Significantly, Guénon’s first book, published in 1924 was entitled
Orient et Occident (East and West) and touches on Daoist ideas as part
of his development of an esoteric, traditionalist paradigm. In his Symbolisme
de la Croix (1931), which was composed in part for La Gnose, he
writes extensively on the concept of jingyong (unchanging middle) and on
the yin-yang symbol and its universal significance for all religious and
esoteric traditions, specifically quoting many times La Voie
Métaphysique written by the Daoist “initiate” Puyon
(Matigoi) who cites the Yijing. Guénon also compares the Sufi
“primordial man” with the kabbalist Adam Cadmon and the Daoist
“wang” (Emperor) quoting the Daodejing.
[50]
In later
works such as La Métaphysique Orientale (1939) and particularly
in La Grande Triade (1946/1994), Guénon focuses on the Daoist
ternary-- Heaven, Man, Earth -- while referencing other traditions, as an “inescapable feature of all
spirituality,” a triad whose symbolic structure, according to
Guénon, offered guidance for inner development and spiritual
transformation.
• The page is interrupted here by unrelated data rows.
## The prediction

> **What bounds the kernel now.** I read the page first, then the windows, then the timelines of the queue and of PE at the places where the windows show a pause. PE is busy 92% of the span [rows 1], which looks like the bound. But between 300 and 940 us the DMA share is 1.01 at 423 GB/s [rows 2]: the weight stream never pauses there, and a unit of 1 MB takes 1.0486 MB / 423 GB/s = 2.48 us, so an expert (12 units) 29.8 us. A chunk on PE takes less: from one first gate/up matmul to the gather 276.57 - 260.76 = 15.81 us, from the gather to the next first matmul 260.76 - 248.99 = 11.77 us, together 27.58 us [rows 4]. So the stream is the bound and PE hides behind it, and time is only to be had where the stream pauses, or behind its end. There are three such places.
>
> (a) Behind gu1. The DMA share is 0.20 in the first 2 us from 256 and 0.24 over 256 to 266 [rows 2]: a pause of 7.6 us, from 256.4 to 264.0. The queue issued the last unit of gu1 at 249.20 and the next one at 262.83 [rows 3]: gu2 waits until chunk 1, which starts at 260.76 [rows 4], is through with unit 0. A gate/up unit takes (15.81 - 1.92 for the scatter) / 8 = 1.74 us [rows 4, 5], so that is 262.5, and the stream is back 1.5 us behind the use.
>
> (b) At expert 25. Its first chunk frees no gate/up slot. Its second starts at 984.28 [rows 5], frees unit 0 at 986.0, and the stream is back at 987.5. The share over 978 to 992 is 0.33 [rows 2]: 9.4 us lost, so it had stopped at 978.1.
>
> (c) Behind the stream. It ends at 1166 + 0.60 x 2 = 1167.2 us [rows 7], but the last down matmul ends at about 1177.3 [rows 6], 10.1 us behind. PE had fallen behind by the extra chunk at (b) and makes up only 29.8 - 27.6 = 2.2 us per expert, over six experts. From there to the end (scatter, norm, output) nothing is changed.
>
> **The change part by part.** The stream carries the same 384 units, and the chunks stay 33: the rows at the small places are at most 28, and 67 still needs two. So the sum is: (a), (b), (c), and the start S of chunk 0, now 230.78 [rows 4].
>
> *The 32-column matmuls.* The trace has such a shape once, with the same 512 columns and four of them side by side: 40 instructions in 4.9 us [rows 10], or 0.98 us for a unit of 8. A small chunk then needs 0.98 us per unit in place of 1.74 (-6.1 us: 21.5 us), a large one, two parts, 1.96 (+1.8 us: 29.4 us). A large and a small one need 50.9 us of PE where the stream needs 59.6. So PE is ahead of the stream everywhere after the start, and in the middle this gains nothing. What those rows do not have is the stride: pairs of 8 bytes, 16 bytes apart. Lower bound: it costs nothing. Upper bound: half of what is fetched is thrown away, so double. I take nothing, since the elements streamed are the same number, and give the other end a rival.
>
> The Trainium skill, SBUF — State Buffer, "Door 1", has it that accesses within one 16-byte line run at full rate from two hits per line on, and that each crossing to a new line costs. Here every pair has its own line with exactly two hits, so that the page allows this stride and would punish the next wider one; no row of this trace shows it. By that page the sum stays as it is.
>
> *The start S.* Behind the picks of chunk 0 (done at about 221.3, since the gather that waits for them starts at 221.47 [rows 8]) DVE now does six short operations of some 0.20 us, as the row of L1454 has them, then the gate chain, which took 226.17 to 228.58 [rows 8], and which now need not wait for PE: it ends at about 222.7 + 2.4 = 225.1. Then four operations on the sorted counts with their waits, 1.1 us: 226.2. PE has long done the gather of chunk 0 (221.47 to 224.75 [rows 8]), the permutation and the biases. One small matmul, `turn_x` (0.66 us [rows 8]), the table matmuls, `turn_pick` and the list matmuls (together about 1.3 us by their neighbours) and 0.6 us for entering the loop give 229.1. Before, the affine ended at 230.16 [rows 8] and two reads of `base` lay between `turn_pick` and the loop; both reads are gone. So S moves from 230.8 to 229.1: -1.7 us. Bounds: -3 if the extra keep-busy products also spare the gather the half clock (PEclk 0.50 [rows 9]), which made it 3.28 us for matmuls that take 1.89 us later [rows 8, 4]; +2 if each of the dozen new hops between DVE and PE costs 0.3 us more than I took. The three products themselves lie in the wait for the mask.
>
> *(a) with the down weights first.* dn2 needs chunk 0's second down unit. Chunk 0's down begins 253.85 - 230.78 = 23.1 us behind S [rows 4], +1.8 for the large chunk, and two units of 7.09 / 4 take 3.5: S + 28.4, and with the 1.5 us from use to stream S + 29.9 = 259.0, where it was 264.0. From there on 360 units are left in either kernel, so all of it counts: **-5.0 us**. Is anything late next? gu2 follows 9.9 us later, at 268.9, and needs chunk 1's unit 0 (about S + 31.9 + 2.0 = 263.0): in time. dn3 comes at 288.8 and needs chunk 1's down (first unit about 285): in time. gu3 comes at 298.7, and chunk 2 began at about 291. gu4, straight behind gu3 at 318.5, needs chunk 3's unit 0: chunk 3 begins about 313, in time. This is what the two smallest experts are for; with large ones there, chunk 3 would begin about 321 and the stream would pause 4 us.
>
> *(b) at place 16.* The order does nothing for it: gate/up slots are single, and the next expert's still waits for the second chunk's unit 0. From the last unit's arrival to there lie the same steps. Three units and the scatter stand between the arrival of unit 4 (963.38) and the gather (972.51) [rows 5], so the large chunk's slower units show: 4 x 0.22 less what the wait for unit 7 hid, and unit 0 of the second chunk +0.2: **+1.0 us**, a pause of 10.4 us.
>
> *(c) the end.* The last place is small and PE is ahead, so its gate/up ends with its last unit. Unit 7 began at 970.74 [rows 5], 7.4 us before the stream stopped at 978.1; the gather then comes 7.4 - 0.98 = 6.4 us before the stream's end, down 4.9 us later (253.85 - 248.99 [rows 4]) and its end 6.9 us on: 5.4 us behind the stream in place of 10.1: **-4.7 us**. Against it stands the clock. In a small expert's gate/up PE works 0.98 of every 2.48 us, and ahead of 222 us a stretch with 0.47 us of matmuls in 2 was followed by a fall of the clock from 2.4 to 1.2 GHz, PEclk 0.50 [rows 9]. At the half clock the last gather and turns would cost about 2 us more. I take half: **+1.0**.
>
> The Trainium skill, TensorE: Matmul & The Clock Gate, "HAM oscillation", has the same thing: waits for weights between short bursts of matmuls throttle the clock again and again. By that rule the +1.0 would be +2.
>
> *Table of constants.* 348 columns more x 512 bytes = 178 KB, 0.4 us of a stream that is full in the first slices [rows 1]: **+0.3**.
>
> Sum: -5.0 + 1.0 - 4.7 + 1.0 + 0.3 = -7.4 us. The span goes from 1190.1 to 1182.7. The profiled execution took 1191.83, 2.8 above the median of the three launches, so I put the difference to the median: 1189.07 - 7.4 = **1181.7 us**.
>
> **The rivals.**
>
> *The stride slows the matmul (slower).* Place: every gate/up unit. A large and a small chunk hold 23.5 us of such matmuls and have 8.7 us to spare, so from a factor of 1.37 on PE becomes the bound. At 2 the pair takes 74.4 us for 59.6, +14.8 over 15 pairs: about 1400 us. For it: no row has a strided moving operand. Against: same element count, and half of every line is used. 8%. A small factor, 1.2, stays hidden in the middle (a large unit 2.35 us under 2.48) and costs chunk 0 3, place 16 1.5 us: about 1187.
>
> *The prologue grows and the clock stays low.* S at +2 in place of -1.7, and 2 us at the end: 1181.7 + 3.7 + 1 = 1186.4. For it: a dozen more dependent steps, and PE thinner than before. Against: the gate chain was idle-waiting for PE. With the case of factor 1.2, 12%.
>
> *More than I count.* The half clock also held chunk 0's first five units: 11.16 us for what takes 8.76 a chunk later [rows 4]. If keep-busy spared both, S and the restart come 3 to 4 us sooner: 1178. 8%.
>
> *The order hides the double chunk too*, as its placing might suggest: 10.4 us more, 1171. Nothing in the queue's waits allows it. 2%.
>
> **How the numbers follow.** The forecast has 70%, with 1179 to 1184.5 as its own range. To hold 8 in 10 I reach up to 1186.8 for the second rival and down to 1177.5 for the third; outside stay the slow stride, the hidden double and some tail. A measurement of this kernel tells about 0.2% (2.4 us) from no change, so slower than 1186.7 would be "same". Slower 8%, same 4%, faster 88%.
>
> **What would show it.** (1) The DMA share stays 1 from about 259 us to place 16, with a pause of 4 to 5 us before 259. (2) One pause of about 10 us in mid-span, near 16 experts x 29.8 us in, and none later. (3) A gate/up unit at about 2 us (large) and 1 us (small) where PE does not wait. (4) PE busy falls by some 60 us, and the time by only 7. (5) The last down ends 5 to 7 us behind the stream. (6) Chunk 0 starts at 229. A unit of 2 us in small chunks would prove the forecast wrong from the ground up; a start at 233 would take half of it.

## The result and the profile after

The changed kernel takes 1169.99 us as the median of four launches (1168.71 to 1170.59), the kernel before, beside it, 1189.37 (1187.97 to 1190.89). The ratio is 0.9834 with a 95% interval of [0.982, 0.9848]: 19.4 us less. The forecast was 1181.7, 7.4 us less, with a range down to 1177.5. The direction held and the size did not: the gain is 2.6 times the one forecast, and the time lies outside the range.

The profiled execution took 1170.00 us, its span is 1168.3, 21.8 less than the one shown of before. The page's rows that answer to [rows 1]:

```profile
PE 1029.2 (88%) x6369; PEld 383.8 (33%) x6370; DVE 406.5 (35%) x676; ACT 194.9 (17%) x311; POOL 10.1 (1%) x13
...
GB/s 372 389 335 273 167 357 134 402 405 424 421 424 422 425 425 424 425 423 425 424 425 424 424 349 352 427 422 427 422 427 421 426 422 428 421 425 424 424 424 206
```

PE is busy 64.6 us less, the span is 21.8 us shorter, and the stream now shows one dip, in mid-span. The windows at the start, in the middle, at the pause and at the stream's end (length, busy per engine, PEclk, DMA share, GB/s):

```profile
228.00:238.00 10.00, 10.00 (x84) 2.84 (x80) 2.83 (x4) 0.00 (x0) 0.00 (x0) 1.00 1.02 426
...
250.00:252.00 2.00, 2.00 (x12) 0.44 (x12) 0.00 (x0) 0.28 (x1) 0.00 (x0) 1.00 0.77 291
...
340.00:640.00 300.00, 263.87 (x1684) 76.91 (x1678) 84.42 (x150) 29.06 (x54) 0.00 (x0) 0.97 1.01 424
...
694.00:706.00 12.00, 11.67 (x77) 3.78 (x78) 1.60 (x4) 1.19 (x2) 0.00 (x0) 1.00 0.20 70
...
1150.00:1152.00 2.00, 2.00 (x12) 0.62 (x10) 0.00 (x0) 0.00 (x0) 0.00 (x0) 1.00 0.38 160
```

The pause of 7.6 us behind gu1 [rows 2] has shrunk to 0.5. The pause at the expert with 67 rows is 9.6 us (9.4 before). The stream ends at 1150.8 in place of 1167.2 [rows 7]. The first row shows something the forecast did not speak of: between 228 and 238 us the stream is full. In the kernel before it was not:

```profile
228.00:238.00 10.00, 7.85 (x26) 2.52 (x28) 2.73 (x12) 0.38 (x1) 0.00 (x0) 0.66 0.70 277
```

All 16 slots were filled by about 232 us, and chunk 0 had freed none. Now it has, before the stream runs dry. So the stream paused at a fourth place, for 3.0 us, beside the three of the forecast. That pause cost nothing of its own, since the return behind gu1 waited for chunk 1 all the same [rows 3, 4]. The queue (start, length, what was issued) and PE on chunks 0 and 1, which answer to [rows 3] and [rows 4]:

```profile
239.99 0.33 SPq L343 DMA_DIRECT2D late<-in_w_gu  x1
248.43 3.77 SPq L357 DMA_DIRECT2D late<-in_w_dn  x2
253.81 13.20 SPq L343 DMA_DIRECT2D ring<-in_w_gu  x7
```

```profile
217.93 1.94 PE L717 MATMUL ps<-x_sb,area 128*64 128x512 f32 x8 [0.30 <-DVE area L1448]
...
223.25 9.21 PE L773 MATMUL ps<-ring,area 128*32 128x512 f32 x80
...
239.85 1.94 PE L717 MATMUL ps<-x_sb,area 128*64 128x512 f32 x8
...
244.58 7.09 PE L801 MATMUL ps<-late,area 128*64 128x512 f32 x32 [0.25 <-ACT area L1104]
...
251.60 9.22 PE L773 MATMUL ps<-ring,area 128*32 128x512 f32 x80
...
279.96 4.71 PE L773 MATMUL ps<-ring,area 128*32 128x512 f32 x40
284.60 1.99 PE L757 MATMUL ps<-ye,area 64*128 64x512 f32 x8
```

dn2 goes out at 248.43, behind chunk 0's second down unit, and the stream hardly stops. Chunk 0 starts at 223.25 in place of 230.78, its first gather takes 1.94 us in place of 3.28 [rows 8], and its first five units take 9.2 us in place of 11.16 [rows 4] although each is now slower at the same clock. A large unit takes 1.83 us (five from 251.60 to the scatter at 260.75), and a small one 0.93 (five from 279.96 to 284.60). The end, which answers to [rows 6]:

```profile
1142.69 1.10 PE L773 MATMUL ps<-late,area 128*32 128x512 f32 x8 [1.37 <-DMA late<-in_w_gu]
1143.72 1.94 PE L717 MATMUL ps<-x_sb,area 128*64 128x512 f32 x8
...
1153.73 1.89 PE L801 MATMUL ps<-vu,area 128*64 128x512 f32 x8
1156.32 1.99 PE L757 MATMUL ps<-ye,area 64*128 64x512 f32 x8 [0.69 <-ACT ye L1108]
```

Guénon continued this comparative and analogical
analysis of Daoism in relationship to Sufism and other traditions until the end
of his life, particularly as epitomized in his work, Insights into Islamic
Esoterism & Taoism (Aperçus sur l'Esotérisme Islamique
et le Taoïsme, 1973).
[51]
The
Italian hermetic and magical baron, Giulio (Julius) Evola, was a keen follower
of Guénon and wrote a book on his life among his many other esoteric
works. While Evola, as a "philosopher-visionary", sage, esotericist,
painter and mountaineer applied the traditionalist and perennialist ideology to
political matters, he also had a strong interest in Daoism. Evola borrowed from
Daoist, Buddhist and Tantric texts to formulate his magical theories of
correspondence. Recently, Evola’s thoughts on Daoism have been published
in Taoism: The Magic, the Mysticism (1995).
[52]
Evola, whose
interests centered on an “aristocracy of the spirit” epitomized by
heroic, kingly figures and ascetic, mystical “men of knowledge,”
understood Taoism as a paradigm of the “primordial Eastern
tradition.” Lao-tzu, whose teachings are described as “mysterious,
elusive, and bewildering,” became a “super-temporal being”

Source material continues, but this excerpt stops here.